This is the 40thanniversary of a true-life story concerning Scarface Al Capone.
It starts in January 1986 on board my old sailboat, New Wave. The crew and I were just beginning to transit the Panama Canal from the Atlantic to the Pacific. After sailing via from Key West to Cuba, Mexico, Guatemala and Nicaragua, the plan was to head through the canal up the West Coast of Mexico to Los Angeles and from there onto Hawaii continuing west around the world.
That is a daunting passage of more than 25,000 miles, but I had plenty of time on my hands. In fact, I was among the most famous unemployed people in America.
After a career with ABC News, beginning with “Eyewitness News,” then “Goodnight America,” “Good Morning America,” and “ABC 20/20,” I had just been fired after a wickedly public argument with my long-term friend and mentor, Roone Arledge.
A creative genius, Roone was president of both ABC News and Sports. Not that it matters much now, but the career-ending fight was about whether 20/20 should air a story my colleague Sylvia Chase was reporting concerning alleged extramarital intimacy involving Marilyn Monroe, the sex symbol of her time, and John F Kennedy and Robert F Kennedy, respectively, the president and attorney general of the United States.
Roone said it was tabloid trash.
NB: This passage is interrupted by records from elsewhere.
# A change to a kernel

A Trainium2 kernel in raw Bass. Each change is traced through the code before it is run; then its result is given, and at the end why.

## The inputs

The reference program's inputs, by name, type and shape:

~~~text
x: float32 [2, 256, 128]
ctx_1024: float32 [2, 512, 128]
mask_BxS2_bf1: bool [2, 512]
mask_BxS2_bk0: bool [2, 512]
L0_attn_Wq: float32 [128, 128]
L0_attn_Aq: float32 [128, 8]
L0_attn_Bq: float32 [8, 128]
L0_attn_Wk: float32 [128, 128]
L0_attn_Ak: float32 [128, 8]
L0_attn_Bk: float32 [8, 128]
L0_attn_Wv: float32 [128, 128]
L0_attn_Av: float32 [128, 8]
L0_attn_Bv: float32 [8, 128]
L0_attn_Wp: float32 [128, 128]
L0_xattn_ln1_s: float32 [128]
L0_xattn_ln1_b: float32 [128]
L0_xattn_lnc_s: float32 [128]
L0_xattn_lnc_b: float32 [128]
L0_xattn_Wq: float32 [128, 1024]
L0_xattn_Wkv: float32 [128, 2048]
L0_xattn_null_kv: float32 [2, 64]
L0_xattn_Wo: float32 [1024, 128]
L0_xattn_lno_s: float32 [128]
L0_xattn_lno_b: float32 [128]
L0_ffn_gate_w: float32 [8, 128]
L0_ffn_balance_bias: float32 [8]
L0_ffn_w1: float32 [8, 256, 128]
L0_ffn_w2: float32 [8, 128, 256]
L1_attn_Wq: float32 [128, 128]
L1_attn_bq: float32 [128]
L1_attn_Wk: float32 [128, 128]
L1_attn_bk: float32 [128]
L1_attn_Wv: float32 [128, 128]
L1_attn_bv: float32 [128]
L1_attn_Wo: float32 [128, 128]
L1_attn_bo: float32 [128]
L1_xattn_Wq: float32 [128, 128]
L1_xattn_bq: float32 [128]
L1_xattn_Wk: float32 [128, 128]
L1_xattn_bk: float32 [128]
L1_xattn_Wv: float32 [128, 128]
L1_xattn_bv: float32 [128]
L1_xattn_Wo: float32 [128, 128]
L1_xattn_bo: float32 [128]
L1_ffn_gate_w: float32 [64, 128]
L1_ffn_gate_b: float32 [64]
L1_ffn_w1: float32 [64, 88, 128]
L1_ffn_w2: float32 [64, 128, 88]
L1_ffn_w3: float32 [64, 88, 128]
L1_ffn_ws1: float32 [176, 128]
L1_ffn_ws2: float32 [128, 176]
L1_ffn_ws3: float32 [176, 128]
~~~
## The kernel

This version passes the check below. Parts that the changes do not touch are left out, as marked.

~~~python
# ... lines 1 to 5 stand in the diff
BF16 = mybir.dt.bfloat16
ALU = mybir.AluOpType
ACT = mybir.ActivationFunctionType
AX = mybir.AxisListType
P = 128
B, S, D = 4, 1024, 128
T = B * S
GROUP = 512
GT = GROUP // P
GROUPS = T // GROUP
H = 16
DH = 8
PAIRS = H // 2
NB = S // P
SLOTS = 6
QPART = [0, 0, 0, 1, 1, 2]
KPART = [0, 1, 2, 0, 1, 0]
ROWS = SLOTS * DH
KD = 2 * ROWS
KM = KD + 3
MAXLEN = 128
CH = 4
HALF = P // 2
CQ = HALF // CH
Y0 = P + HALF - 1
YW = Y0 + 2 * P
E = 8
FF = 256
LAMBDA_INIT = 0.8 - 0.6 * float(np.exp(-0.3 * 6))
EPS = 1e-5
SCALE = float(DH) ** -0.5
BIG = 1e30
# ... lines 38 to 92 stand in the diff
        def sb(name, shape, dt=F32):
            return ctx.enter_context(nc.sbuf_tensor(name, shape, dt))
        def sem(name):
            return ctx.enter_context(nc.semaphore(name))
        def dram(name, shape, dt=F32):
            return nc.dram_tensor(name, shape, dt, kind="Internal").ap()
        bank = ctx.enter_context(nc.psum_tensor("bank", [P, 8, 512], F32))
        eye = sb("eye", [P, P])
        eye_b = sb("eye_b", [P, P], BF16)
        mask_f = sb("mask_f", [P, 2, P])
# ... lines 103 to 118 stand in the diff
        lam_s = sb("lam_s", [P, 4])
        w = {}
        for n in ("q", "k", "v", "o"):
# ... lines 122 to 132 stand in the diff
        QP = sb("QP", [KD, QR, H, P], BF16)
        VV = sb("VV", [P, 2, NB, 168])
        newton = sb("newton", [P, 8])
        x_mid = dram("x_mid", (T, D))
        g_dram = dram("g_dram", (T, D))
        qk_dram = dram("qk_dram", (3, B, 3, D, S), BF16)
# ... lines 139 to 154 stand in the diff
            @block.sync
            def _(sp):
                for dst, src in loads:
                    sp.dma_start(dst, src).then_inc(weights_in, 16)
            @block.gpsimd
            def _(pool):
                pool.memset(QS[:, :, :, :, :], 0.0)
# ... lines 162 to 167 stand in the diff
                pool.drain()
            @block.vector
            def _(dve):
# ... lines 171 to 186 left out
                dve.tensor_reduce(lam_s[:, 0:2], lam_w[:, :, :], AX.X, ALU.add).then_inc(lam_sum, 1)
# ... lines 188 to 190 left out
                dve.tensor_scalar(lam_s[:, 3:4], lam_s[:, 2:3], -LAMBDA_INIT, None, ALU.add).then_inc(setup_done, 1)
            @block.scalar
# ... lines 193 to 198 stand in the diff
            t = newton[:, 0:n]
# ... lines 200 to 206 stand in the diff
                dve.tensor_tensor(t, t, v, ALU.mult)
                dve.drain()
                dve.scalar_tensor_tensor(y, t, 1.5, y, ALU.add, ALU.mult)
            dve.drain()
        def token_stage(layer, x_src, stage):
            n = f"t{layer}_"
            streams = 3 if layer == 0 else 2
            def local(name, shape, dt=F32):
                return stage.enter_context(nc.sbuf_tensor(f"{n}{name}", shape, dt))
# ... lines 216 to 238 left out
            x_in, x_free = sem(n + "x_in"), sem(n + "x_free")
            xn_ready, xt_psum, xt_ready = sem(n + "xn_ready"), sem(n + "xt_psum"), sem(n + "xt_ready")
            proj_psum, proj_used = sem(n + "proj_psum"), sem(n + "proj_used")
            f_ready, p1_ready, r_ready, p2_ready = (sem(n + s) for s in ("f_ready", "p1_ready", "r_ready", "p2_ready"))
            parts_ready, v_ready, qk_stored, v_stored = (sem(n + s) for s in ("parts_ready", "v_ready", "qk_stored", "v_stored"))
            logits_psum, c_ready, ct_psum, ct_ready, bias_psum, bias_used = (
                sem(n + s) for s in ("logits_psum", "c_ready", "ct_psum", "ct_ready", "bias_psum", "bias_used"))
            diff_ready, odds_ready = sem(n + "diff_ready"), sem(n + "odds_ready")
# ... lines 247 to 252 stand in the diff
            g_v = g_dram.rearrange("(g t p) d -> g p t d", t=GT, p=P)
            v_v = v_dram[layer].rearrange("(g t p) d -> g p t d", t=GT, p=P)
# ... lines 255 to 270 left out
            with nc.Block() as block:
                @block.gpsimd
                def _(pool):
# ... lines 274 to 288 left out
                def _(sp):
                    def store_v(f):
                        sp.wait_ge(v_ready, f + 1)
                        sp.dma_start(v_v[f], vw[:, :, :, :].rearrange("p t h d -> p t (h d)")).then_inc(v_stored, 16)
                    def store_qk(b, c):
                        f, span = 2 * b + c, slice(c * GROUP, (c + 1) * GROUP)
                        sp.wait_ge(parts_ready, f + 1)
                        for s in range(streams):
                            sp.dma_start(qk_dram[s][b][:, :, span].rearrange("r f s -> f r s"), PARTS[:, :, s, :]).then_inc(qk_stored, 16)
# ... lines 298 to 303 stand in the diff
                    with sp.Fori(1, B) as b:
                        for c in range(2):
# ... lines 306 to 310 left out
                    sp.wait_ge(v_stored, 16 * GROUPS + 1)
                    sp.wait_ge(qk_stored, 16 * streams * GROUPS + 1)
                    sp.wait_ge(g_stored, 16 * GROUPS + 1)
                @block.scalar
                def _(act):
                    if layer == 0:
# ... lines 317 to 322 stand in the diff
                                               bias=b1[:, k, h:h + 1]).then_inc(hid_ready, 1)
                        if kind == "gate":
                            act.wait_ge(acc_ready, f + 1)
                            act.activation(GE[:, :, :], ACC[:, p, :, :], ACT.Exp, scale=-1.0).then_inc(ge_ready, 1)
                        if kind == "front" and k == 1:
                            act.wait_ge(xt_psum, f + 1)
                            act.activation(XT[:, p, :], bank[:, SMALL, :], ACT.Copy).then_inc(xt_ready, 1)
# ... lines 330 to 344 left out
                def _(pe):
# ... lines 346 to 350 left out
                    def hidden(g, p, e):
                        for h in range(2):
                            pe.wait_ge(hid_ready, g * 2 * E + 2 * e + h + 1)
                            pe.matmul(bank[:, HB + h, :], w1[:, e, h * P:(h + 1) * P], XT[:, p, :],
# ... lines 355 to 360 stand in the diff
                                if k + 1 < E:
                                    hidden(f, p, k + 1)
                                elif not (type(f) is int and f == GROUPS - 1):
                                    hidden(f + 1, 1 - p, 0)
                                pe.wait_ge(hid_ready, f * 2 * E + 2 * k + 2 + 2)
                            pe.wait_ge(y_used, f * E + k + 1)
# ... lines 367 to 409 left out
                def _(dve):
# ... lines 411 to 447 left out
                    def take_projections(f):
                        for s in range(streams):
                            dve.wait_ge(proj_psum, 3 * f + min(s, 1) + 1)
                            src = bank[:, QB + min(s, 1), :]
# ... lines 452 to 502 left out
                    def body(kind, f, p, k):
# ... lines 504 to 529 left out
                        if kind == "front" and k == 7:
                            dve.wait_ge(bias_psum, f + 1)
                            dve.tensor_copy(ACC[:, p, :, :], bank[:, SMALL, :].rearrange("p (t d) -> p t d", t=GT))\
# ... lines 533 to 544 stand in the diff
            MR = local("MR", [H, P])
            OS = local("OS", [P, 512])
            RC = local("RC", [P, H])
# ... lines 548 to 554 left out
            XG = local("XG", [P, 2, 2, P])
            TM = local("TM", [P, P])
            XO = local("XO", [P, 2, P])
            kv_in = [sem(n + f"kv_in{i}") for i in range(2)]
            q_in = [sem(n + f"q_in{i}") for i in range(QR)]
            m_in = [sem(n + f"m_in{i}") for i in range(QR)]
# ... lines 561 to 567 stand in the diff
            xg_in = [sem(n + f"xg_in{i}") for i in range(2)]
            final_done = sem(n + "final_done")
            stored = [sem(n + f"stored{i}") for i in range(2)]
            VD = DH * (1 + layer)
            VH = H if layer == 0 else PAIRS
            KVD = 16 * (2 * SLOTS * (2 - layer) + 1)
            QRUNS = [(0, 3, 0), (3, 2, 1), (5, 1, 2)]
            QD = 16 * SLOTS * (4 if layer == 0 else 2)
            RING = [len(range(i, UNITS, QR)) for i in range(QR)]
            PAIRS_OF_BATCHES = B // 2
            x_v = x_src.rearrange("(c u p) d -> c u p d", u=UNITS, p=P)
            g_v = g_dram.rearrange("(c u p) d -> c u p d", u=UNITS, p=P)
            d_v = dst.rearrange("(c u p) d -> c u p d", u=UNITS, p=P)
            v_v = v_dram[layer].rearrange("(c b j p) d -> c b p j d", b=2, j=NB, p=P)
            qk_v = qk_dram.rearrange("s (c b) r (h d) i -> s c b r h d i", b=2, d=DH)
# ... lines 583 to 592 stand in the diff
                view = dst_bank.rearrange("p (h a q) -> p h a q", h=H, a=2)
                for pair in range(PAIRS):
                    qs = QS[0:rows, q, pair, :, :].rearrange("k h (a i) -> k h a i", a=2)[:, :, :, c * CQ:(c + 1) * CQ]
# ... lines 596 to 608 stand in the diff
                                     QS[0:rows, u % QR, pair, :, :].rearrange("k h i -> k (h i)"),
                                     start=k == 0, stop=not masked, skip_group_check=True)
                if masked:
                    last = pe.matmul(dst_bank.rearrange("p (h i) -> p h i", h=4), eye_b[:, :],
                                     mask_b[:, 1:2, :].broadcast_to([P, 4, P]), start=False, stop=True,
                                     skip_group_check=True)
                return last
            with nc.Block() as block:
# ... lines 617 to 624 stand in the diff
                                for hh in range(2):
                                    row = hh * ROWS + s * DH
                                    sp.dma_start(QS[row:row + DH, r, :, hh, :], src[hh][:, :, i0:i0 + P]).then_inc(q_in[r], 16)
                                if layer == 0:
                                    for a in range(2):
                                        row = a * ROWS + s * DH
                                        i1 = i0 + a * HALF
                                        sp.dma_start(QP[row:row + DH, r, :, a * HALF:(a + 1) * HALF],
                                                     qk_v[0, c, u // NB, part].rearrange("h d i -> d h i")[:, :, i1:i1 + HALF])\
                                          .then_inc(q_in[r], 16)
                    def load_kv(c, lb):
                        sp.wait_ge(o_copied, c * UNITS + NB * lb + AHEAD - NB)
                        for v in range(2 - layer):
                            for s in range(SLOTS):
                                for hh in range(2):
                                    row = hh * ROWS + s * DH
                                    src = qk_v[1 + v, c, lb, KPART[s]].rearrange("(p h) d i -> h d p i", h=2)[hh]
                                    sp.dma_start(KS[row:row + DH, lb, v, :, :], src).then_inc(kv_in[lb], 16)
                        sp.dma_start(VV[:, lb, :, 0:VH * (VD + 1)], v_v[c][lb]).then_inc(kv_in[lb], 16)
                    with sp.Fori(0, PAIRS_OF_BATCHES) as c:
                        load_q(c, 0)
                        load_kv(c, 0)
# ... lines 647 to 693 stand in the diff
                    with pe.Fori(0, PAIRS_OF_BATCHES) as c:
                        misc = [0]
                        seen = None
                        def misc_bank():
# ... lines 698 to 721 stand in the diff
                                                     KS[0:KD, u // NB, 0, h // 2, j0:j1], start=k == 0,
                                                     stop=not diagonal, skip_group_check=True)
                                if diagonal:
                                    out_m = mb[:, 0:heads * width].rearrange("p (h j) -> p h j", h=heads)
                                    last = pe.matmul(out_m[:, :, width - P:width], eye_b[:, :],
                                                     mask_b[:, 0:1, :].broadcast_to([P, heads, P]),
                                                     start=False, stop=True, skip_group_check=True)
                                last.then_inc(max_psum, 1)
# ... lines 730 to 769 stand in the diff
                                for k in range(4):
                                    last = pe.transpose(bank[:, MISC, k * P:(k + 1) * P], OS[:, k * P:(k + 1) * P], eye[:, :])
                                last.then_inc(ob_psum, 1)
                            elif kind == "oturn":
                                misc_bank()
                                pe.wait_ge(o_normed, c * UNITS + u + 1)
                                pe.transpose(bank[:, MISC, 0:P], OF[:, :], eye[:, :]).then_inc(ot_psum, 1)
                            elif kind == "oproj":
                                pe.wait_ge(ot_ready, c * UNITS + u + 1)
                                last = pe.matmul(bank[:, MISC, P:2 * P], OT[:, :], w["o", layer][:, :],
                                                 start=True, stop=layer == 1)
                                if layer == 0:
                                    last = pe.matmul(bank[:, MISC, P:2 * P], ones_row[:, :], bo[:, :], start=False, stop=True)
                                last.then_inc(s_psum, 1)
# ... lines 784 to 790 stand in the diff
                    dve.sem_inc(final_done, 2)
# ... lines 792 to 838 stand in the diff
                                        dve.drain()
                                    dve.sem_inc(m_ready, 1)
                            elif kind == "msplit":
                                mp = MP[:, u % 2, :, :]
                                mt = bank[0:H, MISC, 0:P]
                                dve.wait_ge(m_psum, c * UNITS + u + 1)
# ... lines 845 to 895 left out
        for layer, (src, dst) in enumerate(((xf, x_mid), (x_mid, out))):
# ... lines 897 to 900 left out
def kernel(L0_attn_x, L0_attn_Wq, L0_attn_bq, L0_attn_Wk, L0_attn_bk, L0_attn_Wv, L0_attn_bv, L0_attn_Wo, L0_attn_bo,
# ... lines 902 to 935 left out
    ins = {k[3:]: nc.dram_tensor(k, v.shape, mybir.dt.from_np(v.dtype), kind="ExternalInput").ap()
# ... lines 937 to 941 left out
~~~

The 20/20 staff said it was well-reported and that perhaps the reason it wasn’t airing was that Roone had a long-time friendship with Ethel Kennedy, Bobby’s widow. Anyway, the story of the editorial dispute leaked to People Magazine. Five minutes after it hit the newsstands, after 15 years, I was history at ABC News.
What does that have to do with the notorious prohibition era gangster Al Capone?
Just this. Amid transiting the Panama Canal, I had received an urgent message to contact the Tribune Company in Chicago. At the time, owner of a nationwide chain of newspapers and local television stations,
Tribune had secured the rights to open a recently discovered vault in the basement of the now defunct Lexington Hotel on the South Side. Controlled during the Prohibition era by the gangster Capone, the vault was thought to contain a treasure trove of cash, gold, and weapons.
The skeletal remains of several gangsters from the period were also thought to be hidden behind the vault’s thick cement walls. The plan was to open it on live television.